Full Reference: Minimal Working Implementation
For a complete picture, here's what a minimal integration looks like end-to-end:
pom.xml (one new dependency):
<dependency>
<groupId>org.springframework.ai</groupId>
<artifactId>spring-ai-starter-mcp-server-webmvc</artifactId>
<version>1.0.3</version>
</dependency> DiagnosticToolService.java (your tools):
@Service
public class DiagnosticToolService {
// inject your existing repositories and services
@Tool(description = "...")
@Transactional(readOnly = true)
public String yourTool(@ToolParam(description = "...") YourParam param) {
// call your existing code, return a descriptive string
}
} McpServerConfig.java (wire it up):
@Configuration
public class McpServerConfig {
@Bean
public ToolCallbackProvider tools(DiagnosticToolService service) {
return MethodToolCallbackProvider.builder().toolObjects(service).build();
}
} application.properties (enable and name):
spring.ai.mcp.server.enabled=true
spring.ai.mcp.server.transport=sse
spring.ai.mcp.server.name=my-app-debugger
spring.ai.mcp.server.version=1.0.0 .claude/settings.local.json (connect Claude Code):
{
"mcpServers": {
"my-app-debugger": {
"type": "sse",
"url": "http://localhost:8080/sse"
}
}
} Five files. No new infrastructure. Your Spring Boot app is now a Claude Code tool.
Closing Thoughts
The MCP integration isn't about replacing your debugger. It's about making the questions you ask ten times a day — "why isn't this offer showing?", "why is this customer getting this error?", "what state is this record in?" — answerable in seconds from the IDE, a hallmark of modern AI-native IDE integrations, instead of minutes of context-switching.
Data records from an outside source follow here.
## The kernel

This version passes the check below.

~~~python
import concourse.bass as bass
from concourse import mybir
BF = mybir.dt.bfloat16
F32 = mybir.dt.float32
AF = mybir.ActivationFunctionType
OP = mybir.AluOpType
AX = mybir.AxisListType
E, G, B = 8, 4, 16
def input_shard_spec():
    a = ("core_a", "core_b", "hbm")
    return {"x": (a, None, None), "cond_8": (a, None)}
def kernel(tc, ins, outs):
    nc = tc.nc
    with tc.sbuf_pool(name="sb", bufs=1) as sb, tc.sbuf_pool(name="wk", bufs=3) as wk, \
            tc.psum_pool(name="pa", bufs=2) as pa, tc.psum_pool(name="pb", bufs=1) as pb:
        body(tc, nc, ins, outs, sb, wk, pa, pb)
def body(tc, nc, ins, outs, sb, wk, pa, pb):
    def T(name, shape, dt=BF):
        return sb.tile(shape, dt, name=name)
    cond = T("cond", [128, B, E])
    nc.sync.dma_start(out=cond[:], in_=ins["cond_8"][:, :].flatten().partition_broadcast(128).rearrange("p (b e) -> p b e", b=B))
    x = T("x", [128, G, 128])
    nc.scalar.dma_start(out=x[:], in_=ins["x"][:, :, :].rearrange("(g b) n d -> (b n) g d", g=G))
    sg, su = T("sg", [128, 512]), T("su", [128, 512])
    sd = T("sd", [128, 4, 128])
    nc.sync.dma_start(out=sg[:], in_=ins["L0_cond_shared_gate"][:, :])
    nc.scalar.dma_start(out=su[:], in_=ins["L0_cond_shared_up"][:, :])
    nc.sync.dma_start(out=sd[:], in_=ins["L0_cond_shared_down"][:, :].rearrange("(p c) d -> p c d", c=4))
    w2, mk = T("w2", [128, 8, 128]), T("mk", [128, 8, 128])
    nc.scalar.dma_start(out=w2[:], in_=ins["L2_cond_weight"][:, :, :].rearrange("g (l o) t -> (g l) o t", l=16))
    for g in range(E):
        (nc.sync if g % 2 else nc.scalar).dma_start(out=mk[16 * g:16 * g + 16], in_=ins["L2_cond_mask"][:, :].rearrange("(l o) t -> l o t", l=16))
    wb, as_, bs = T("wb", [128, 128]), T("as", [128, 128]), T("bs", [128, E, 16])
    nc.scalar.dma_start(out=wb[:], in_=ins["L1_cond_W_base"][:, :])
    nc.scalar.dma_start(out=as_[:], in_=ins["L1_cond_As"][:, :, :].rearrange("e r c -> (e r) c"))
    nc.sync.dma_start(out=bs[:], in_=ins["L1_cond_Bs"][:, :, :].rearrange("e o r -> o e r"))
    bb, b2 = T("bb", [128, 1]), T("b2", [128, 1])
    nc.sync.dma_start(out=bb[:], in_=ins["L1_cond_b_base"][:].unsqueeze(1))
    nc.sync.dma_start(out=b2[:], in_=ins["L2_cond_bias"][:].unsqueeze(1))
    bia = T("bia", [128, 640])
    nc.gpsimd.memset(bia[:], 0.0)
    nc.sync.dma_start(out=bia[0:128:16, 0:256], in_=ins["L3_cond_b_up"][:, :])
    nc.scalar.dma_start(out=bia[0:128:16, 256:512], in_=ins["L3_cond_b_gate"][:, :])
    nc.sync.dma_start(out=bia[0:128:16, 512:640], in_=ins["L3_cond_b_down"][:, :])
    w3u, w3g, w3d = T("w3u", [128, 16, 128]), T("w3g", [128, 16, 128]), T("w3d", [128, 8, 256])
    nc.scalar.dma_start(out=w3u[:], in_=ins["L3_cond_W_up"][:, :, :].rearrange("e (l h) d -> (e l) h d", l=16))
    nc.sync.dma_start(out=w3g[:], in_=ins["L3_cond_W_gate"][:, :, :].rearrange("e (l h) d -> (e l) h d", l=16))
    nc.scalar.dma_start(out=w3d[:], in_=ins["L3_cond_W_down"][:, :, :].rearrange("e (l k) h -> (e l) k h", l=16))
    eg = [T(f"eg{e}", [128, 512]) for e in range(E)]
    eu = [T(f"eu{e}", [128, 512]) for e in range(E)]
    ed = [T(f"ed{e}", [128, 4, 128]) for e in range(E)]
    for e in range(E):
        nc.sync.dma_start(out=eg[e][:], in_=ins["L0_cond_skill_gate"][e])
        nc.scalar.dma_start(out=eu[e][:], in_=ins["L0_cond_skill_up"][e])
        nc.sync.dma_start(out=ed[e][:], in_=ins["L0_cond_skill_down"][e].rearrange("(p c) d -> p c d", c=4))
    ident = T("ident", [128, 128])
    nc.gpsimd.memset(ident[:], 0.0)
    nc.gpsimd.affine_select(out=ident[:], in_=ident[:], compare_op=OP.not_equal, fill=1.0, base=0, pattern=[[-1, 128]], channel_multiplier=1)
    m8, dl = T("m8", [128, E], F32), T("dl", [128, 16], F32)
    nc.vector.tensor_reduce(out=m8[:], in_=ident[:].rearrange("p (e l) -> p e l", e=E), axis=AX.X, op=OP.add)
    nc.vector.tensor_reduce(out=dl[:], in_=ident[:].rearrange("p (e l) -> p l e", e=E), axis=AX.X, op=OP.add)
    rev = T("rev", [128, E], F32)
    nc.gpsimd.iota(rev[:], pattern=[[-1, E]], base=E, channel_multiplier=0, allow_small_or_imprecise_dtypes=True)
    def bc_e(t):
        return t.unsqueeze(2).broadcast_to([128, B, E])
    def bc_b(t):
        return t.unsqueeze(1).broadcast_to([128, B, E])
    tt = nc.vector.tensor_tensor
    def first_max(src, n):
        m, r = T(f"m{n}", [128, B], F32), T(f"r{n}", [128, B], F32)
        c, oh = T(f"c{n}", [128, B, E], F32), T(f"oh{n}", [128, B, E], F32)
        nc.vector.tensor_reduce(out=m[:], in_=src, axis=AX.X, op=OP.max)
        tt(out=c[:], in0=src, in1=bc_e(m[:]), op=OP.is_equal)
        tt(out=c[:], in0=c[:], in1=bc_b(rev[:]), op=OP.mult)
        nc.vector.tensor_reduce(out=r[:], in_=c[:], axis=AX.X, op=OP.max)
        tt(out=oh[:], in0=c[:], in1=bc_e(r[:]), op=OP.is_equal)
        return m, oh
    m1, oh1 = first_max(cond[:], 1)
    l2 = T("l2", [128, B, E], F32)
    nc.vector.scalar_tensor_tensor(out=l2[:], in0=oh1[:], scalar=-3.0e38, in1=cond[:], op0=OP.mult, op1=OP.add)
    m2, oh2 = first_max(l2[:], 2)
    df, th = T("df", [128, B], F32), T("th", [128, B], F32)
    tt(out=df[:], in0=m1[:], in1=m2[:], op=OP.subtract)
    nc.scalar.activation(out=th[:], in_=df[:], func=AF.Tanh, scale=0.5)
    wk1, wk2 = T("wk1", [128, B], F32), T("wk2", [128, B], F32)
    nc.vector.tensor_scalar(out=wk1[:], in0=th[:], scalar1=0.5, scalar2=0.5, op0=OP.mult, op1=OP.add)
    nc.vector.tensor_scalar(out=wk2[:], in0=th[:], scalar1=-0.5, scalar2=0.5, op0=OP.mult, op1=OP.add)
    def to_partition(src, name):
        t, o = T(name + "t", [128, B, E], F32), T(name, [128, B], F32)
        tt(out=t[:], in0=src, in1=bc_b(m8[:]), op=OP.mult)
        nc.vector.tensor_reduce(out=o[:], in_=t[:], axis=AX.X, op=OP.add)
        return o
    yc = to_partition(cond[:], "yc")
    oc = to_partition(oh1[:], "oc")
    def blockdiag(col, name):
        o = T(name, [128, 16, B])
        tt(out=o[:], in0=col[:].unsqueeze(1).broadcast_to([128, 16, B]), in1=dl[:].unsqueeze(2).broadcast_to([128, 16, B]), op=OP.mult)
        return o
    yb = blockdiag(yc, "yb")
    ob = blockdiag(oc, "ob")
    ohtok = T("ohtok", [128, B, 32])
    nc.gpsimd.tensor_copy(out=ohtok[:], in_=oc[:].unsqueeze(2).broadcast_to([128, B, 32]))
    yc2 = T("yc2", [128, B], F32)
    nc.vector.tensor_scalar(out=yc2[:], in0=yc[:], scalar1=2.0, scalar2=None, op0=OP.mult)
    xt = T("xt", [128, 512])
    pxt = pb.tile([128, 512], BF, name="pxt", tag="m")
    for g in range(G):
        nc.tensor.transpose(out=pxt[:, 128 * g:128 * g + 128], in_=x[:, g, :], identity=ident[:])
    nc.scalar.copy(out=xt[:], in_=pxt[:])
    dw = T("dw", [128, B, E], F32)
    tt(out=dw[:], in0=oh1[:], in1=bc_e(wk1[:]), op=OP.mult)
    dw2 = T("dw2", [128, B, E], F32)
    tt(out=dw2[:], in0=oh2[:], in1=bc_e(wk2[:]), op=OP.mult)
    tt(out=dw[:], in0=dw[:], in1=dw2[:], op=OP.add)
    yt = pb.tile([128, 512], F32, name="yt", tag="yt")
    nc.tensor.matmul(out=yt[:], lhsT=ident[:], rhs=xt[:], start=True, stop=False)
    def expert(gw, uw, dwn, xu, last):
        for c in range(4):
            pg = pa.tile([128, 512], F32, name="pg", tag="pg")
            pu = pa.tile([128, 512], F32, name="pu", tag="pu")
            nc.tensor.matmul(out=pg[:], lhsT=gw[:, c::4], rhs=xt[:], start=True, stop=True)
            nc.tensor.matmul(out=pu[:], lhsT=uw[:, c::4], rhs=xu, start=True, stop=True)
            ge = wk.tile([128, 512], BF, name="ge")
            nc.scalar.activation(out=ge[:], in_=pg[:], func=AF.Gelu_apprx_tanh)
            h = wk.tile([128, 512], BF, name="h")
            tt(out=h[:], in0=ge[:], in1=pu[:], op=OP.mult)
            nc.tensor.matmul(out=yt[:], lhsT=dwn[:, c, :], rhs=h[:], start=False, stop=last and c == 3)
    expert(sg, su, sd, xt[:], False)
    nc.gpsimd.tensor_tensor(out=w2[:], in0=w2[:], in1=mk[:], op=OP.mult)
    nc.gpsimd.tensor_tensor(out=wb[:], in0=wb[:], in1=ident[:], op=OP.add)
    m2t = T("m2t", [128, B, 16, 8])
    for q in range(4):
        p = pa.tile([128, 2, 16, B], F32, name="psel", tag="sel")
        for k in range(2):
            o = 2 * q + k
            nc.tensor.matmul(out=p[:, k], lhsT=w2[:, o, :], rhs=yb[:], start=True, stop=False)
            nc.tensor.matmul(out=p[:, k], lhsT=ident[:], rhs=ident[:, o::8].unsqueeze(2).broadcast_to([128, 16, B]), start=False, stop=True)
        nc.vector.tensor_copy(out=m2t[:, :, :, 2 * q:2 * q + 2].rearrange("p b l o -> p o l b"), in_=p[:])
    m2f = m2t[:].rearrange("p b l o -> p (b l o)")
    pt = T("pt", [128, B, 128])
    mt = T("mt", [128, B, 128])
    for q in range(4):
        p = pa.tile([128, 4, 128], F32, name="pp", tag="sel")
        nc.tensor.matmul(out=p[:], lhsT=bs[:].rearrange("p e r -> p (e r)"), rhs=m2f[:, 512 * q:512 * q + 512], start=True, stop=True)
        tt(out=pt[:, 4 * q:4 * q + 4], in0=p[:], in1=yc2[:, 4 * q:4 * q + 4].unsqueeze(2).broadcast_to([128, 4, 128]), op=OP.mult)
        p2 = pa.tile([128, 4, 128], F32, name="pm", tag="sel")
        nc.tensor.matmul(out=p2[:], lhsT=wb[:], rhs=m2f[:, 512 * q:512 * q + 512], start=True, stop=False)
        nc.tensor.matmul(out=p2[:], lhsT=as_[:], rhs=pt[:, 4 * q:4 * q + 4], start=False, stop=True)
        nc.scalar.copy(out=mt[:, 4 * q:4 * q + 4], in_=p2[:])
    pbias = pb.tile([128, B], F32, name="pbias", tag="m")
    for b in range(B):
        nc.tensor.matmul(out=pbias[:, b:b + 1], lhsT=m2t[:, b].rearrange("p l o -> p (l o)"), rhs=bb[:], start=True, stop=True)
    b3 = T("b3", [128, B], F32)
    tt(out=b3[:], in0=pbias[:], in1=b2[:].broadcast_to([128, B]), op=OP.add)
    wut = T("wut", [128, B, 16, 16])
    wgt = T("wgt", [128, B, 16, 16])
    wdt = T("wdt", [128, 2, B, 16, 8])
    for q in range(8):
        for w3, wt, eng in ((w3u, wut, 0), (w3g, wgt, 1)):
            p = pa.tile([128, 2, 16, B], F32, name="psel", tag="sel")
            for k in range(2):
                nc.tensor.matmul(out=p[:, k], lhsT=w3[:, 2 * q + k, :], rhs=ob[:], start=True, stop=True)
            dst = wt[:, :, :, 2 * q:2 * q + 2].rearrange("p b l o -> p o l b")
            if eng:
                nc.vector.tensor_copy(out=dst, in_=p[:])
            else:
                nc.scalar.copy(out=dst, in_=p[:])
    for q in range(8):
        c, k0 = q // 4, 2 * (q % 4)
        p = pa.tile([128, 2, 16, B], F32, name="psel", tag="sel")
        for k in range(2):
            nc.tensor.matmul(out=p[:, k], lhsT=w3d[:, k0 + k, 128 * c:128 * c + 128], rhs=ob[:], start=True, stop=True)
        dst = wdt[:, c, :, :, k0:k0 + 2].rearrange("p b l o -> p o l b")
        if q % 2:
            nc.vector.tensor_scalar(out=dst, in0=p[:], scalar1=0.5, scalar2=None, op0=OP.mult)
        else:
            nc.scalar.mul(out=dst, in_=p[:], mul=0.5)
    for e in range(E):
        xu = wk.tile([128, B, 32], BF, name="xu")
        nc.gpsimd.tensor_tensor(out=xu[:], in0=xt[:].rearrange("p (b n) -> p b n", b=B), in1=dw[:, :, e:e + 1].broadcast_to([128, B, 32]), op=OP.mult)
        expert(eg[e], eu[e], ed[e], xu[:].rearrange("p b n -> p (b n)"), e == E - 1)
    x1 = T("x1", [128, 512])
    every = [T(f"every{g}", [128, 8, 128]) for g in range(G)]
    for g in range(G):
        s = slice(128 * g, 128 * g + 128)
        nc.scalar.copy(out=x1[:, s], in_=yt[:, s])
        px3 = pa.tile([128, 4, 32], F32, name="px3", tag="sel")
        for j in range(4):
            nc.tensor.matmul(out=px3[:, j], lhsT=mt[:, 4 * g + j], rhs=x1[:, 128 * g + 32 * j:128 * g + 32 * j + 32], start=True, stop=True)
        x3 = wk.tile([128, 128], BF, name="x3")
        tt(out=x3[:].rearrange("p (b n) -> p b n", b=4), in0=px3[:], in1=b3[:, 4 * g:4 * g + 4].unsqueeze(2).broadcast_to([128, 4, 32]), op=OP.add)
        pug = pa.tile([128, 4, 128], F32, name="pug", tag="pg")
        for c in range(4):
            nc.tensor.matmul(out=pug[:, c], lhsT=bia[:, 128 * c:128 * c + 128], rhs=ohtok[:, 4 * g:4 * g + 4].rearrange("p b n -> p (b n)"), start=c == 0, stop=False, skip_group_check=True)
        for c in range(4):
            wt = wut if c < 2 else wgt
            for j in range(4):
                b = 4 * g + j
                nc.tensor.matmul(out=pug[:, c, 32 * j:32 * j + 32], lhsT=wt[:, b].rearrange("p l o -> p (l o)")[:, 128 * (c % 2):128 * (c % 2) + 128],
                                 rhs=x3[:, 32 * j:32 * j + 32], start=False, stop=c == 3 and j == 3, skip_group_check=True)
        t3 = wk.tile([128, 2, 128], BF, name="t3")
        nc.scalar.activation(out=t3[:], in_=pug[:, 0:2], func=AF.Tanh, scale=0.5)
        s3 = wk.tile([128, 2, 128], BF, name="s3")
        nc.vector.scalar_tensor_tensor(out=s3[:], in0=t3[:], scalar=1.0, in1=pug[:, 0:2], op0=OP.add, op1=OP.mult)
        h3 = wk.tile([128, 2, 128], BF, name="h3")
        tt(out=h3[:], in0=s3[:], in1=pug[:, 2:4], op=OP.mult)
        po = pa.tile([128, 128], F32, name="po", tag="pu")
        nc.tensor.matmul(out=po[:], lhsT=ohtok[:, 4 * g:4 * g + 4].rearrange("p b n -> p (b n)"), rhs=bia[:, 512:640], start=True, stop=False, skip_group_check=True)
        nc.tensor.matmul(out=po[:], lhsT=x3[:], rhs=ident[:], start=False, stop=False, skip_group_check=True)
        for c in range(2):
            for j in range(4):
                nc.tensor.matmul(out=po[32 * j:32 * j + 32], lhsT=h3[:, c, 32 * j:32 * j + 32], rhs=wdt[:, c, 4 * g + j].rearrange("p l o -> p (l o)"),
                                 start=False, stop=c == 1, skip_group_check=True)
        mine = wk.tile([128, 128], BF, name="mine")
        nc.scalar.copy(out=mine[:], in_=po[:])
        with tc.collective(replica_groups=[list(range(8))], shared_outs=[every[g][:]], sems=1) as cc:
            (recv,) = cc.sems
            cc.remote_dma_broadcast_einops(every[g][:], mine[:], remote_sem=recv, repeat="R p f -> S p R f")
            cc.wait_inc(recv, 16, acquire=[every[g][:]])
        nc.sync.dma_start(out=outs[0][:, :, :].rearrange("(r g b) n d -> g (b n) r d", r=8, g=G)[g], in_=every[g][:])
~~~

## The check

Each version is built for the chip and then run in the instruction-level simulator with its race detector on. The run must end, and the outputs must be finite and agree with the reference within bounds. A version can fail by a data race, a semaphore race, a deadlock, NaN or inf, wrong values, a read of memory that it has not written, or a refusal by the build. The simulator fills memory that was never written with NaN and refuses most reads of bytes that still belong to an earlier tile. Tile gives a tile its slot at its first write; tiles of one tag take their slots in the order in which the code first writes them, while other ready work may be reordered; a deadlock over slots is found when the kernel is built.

The key insight is that the code to answer these questions already exists in your service layer. You've already written the eligibility checks, the validation flows, the lookup queries. MCP just gives Claude a way to call that code, so instead of writing the same diagnostic queries over and over, you describe the problem and Claude does the legwork.
Start small: pick the three questions your team asks most often when something goes wrong. Build one tool for each. Connect Claude Code. See how the debugging workflow changes.